:: Directions ::
Scan the records for "False" and copy each line that contains it.

:: Recorded information ::
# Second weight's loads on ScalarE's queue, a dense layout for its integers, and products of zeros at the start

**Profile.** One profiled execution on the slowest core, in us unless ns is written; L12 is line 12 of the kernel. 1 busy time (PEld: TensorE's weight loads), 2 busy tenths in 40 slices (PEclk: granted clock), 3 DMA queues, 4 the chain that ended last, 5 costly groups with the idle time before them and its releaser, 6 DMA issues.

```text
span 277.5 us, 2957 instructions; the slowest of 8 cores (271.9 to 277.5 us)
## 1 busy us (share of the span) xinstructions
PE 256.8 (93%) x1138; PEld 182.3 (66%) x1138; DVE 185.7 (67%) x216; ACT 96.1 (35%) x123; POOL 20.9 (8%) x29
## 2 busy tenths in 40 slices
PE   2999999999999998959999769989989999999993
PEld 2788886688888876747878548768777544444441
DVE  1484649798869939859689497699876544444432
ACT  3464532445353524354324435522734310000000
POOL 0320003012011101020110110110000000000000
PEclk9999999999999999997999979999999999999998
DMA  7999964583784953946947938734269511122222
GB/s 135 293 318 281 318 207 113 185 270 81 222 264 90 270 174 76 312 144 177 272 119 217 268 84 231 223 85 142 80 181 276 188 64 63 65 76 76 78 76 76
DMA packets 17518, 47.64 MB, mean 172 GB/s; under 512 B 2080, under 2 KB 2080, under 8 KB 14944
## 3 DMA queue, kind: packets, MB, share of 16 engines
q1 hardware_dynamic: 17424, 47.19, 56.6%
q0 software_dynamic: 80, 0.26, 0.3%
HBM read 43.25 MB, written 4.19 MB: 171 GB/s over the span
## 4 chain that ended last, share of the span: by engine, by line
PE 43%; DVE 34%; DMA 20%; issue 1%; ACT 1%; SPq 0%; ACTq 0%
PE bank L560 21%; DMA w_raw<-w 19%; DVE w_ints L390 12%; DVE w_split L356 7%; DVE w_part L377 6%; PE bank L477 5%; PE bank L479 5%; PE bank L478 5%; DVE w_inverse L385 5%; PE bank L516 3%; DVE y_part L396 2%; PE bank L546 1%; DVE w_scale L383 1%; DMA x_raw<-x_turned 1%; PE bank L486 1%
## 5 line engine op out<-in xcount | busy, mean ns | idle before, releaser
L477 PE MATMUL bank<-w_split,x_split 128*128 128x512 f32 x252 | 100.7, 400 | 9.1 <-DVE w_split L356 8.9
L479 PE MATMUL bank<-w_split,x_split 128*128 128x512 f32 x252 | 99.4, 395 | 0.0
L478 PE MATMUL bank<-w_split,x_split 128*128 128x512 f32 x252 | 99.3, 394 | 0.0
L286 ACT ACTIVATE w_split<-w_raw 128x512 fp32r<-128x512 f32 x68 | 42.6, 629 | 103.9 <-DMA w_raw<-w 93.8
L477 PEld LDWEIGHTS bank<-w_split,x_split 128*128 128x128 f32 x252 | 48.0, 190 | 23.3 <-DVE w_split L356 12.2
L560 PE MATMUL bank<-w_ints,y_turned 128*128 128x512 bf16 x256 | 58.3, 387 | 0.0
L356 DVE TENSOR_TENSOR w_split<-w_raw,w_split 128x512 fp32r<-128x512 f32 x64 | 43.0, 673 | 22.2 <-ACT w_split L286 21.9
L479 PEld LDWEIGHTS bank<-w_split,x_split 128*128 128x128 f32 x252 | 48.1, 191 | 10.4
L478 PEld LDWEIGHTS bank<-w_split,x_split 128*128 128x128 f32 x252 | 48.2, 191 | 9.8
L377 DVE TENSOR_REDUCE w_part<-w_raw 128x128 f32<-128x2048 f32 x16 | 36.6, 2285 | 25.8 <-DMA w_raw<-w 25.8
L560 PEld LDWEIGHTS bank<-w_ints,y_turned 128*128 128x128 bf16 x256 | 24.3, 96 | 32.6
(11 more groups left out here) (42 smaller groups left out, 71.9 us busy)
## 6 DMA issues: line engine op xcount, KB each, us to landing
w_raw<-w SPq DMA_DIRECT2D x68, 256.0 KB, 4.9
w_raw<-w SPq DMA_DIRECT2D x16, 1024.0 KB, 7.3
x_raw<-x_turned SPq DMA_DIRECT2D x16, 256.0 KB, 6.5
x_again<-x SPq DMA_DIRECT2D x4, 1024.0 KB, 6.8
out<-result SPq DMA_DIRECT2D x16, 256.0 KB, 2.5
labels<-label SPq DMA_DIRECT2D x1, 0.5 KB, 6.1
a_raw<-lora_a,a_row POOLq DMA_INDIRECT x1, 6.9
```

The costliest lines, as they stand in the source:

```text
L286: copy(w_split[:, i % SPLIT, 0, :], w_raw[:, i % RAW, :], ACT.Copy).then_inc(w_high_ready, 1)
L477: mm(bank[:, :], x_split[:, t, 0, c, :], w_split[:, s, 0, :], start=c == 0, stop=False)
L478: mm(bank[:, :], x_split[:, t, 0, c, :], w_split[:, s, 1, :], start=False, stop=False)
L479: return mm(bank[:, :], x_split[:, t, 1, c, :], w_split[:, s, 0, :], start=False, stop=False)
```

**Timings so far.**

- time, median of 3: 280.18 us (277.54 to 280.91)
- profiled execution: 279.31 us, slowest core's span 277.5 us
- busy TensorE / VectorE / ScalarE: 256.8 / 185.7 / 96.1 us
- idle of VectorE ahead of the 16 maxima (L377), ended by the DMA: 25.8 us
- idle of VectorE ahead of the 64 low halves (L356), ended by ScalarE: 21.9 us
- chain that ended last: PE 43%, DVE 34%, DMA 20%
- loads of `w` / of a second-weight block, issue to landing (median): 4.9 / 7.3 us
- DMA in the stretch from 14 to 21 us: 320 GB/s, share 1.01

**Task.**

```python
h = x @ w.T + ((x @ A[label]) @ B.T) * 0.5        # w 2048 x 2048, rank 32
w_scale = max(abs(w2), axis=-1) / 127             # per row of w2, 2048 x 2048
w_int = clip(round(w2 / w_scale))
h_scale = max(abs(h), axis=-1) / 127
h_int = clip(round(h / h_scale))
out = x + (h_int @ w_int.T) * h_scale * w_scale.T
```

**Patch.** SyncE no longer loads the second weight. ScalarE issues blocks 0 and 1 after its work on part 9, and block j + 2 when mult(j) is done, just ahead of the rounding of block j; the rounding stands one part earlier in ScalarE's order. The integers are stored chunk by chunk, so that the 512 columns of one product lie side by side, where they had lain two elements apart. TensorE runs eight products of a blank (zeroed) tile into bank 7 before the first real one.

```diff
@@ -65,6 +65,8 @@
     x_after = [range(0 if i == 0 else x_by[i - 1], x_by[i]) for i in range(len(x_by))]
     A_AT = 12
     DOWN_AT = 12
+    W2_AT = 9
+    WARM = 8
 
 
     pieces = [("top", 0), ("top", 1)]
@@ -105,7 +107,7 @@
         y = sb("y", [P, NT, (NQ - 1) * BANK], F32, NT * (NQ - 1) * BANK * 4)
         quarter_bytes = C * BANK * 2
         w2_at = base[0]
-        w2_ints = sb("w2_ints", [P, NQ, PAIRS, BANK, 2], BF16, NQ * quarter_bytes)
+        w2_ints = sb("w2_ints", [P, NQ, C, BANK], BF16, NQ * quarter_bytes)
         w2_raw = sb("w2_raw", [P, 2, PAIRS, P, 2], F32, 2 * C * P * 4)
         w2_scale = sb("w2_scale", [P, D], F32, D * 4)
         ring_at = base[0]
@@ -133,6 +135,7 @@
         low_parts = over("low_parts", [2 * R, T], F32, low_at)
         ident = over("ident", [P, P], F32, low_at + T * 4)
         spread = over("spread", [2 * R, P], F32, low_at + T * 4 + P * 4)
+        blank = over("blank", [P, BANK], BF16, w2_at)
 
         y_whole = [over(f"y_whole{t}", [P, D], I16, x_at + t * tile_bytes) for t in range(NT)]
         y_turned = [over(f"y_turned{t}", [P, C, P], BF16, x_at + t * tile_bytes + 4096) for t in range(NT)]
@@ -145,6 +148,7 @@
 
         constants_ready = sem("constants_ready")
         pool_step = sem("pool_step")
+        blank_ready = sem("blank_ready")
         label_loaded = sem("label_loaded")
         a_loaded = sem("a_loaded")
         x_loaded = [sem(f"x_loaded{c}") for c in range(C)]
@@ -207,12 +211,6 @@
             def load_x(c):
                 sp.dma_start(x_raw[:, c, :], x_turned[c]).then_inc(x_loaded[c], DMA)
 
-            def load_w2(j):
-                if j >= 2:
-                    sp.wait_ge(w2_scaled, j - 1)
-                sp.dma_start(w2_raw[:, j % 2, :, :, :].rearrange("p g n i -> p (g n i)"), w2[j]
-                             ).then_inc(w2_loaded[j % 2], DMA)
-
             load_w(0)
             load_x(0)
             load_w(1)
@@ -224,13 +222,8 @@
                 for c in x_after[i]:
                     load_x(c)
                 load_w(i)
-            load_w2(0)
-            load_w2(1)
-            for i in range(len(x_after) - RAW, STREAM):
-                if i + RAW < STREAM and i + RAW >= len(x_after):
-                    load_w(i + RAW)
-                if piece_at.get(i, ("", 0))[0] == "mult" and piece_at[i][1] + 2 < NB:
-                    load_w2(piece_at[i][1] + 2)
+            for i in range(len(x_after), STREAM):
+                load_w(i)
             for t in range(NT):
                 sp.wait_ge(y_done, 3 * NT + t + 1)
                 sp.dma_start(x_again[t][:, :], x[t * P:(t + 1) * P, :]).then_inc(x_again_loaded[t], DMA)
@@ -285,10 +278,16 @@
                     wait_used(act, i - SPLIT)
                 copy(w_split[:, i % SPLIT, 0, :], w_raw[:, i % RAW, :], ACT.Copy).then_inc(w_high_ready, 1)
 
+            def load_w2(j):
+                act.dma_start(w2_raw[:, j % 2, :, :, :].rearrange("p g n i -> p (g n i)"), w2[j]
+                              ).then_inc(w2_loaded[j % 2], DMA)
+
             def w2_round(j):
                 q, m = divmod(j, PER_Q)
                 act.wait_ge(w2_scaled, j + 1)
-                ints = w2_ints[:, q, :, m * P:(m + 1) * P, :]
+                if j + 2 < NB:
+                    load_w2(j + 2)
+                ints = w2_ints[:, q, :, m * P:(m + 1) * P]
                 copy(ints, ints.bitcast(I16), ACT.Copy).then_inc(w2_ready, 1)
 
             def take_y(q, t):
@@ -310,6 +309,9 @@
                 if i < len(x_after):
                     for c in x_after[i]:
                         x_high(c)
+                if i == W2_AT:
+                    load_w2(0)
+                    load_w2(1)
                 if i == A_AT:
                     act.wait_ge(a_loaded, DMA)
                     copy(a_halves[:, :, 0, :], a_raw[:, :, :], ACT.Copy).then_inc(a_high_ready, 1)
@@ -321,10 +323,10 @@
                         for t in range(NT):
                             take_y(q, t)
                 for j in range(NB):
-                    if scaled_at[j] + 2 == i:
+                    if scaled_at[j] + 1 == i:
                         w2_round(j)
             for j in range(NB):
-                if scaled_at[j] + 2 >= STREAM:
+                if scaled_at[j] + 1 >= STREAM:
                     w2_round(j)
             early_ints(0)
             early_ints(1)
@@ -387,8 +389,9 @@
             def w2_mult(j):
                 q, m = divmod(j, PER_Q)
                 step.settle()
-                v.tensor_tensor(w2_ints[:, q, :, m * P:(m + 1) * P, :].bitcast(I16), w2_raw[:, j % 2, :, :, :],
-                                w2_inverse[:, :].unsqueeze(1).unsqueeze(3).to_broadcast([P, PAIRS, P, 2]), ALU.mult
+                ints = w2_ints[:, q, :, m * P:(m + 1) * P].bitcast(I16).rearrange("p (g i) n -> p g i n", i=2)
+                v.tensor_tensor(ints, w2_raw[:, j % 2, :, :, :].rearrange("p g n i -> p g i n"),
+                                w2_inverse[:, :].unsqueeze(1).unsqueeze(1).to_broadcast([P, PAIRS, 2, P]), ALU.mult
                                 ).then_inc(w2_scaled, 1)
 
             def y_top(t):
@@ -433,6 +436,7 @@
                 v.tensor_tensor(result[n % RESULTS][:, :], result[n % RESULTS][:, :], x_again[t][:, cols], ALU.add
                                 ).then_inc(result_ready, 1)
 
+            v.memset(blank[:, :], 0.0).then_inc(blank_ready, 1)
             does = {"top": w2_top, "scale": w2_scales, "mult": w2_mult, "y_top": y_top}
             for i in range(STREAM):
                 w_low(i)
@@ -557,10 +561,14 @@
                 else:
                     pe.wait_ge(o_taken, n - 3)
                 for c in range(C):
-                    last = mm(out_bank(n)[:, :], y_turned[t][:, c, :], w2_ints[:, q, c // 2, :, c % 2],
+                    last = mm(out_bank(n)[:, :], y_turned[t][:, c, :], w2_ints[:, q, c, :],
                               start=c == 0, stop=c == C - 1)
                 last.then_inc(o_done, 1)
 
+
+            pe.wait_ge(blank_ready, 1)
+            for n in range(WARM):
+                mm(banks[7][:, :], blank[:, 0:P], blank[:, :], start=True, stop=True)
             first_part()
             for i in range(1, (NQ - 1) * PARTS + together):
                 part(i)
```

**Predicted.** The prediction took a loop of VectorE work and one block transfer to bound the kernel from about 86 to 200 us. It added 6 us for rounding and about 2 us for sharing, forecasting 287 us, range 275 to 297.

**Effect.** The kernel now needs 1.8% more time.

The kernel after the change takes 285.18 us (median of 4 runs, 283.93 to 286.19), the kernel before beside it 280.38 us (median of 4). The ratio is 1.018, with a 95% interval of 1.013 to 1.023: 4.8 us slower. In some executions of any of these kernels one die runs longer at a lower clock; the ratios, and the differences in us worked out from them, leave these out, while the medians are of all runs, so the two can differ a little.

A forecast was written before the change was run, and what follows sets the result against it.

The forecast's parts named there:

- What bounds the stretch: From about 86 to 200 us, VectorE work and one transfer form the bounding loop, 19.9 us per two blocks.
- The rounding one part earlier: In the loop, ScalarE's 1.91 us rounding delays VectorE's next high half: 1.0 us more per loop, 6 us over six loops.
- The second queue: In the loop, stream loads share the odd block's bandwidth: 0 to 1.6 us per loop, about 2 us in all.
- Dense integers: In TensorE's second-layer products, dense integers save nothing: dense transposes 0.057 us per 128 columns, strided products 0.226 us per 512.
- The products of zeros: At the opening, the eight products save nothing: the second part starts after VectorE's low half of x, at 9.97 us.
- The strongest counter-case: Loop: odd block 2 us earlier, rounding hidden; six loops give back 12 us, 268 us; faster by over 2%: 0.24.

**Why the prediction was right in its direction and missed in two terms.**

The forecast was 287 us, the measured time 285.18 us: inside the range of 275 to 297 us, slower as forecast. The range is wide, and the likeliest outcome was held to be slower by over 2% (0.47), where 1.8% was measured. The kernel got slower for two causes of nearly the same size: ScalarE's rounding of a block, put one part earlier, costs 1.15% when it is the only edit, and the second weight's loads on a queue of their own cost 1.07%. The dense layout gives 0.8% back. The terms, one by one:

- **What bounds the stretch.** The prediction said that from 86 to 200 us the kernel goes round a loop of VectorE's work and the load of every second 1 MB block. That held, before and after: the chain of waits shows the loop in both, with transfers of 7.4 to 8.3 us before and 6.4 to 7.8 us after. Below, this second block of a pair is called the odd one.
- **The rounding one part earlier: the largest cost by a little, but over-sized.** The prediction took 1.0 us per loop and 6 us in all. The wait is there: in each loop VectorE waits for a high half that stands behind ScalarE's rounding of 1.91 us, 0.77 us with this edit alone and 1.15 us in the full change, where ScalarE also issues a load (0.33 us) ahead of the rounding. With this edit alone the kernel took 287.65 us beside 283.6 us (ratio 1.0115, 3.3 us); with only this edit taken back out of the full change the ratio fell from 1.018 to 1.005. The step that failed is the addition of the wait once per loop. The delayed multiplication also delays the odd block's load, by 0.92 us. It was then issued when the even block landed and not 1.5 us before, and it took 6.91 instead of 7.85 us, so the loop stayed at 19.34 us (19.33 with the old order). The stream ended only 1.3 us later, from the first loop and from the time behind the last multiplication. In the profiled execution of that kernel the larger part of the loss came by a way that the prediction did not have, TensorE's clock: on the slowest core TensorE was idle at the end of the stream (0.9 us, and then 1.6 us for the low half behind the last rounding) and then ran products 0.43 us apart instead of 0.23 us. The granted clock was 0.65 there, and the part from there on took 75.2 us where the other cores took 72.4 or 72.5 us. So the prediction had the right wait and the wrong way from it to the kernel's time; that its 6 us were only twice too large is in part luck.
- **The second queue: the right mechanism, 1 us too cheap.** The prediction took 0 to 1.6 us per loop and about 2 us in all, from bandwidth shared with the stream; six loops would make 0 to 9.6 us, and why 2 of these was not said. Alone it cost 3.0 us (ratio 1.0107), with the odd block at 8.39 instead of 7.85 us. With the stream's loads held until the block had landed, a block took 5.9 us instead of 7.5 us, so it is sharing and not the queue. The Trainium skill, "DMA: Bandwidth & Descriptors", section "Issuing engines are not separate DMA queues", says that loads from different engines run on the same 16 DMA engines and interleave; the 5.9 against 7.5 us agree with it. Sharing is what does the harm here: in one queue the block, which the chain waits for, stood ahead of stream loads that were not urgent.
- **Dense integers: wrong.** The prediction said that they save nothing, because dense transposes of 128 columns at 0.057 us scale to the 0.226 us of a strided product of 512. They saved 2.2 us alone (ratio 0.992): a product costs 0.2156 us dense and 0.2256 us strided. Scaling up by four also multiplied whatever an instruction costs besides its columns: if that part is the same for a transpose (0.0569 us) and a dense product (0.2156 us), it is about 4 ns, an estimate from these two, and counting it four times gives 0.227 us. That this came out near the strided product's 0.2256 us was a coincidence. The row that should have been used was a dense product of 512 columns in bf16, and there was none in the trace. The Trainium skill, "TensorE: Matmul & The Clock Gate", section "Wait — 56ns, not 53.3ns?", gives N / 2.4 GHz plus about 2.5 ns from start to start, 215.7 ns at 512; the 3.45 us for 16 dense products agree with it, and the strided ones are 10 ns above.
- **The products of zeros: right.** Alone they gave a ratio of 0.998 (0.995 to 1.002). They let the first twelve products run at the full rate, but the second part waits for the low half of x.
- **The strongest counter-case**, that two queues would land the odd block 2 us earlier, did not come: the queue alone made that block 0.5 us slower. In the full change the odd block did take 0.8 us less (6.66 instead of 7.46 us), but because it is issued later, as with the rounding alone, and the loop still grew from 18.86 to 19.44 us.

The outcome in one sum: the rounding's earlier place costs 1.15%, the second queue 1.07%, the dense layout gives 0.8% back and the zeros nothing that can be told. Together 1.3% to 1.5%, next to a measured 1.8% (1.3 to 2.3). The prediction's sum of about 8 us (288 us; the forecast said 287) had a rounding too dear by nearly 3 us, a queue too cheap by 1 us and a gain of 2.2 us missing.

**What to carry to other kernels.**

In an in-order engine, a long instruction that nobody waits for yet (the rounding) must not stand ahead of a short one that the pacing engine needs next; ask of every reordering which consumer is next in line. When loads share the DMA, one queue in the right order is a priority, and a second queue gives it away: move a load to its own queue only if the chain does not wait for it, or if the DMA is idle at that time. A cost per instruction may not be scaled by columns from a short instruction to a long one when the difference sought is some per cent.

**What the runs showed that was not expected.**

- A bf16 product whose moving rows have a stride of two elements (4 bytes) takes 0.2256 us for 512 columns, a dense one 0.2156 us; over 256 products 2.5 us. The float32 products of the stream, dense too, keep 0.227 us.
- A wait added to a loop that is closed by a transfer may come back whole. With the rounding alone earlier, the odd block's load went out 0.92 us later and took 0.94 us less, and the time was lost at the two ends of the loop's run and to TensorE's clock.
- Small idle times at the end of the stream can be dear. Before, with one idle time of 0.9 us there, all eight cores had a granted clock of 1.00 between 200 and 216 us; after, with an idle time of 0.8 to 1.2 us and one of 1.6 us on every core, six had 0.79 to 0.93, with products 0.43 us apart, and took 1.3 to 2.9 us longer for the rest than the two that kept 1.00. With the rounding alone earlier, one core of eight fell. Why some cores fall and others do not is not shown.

:: Solution for this problem ::
L477: mm(bank[:, :], x_split[:, t, 0, c, :], w_split[:, s, 0, :], start=c == 0, stop=False)
L478: mm(bank[:, :], x_split[:, t, 0, c, :], w_split[:, s, 1, :], start=False, stop=False)
L479: return mm(bank[:, :], x_split[:, t, 1, c, :], w_split[:, s, 0, :], start=False, stop=False)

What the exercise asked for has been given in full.